Metadata-Version: 2.4
Name: libsegmenter
Version: 1.0.8
Summary: An opinionated segmentation library for (machine learning) audio
Requires-Python: >=3.10
Description-Content-Type: text/markdown
Requires-Dist: numpy==1.26.4
Requires-Dist: scipy>=1.15.2
Provides-Extra: torch
Requires-Dist: torch>=2.6.0; extra == "torch"
Provides-Extra: octave
Requires-Dist: oct2py>=5.8.0; extra == "octave"
Provides-Extra: tensorflow
Requires-Dist: tensorflow-cpu>=2.14.0; extra == "tensorflow"

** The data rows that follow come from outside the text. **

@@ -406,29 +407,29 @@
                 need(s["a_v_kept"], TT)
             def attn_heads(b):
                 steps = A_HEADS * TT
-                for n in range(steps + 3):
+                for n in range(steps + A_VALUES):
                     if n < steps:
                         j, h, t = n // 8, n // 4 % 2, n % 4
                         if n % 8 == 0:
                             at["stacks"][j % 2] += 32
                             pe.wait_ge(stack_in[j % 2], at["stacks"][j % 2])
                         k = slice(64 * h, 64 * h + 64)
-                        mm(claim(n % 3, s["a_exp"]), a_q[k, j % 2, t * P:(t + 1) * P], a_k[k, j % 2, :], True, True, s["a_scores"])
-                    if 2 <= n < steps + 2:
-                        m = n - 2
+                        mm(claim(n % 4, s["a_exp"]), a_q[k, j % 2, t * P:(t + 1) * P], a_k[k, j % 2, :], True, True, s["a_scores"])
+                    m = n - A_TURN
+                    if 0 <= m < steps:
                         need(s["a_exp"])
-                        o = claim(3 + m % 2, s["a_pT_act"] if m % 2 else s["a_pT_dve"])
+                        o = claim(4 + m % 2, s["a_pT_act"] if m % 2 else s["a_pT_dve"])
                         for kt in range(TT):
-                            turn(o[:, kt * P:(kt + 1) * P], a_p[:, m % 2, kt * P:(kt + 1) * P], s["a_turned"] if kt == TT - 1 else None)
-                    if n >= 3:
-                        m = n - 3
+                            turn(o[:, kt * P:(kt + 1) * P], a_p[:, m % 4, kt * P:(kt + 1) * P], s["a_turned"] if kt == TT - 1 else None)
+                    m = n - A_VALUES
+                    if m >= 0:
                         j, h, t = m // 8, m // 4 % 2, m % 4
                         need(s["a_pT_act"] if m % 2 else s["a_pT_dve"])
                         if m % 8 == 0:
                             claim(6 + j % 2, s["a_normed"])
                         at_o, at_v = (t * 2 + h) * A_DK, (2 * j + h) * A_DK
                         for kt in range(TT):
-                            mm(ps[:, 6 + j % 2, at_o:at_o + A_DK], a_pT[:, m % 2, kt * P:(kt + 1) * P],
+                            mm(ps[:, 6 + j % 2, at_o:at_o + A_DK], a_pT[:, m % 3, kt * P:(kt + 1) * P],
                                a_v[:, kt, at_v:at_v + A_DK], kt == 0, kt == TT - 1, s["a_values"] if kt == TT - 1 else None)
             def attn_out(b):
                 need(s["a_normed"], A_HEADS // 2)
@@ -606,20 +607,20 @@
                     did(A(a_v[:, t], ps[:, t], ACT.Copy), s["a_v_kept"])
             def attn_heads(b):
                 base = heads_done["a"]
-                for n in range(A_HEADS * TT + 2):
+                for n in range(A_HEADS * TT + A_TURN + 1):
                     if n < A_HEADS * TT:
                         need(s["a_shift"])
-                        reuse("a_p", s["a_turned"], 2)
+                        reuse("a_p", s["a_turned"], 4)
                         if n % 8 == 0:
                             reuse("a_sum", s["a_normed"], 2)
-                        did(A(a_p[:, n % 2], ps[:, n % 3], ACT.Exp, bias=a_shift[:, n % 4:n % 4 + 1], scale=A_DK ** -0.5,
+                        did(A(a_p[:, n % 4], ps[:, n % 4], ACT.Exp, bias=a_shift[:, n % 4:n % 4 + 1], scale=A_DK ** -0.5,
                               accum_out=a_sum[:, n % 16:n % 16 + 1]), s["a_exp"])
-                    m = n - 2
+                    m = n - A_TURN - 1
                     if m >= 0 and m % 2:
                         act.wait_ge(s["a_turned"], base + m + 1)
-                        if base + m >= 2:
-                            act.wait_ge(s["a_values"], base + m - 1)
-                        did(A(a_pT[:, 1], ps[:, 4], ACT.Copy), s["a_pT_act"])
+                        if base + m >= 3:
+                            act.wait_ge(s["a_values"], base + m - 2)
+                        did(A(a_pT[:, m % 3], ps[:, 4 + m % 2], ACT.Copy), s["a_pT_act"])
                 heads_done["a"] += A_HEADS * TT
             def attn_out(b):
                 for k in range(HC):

# The `libsegmenter` audio segmentation library
A small library intended to provide helper functions for block-based processing 
in Python. 

Find out more by exploring the code or reading 
[the docs](https://nielsdekoeijer.github.io/libsegmenter/).

## About
The main idea is to help the user choose a combination of window function and 
hop size, which satisfy the constant-overlap-add (COLA) condition, i.e., 
if the processing does not modify the blocks, the act of segmenting and 
un-segmenting the input audio data should be perfectly reconstructing 
(with some potential latency introduced by the system).

The library currently supports three  different modes of operation

- Overlap-Add (`ola`), where a rectangular window is applied to the input 
    frames, and the specified window is applied to the output frames prior to 
    reconstruction. This mode is intended for block-based processing in the 
    time-domain, where the purposed of the overlapping windows is to 
    interpolate the discontinuities between adjacent frames prior to 
    reconstruction.

- Weighted Overlap-Add (`wola`), where a square-root (COLA)-window is applied 
    to both the input frame and output frame. This mode is intended for 
    processing in the frequency domain along the lines of Short-time Fourier 
    Transform (STFT) processing.

- Analysis (`analysis`), where a window is applied to the input frames and
    disables computing output frames. Useful to obtain spectrograms.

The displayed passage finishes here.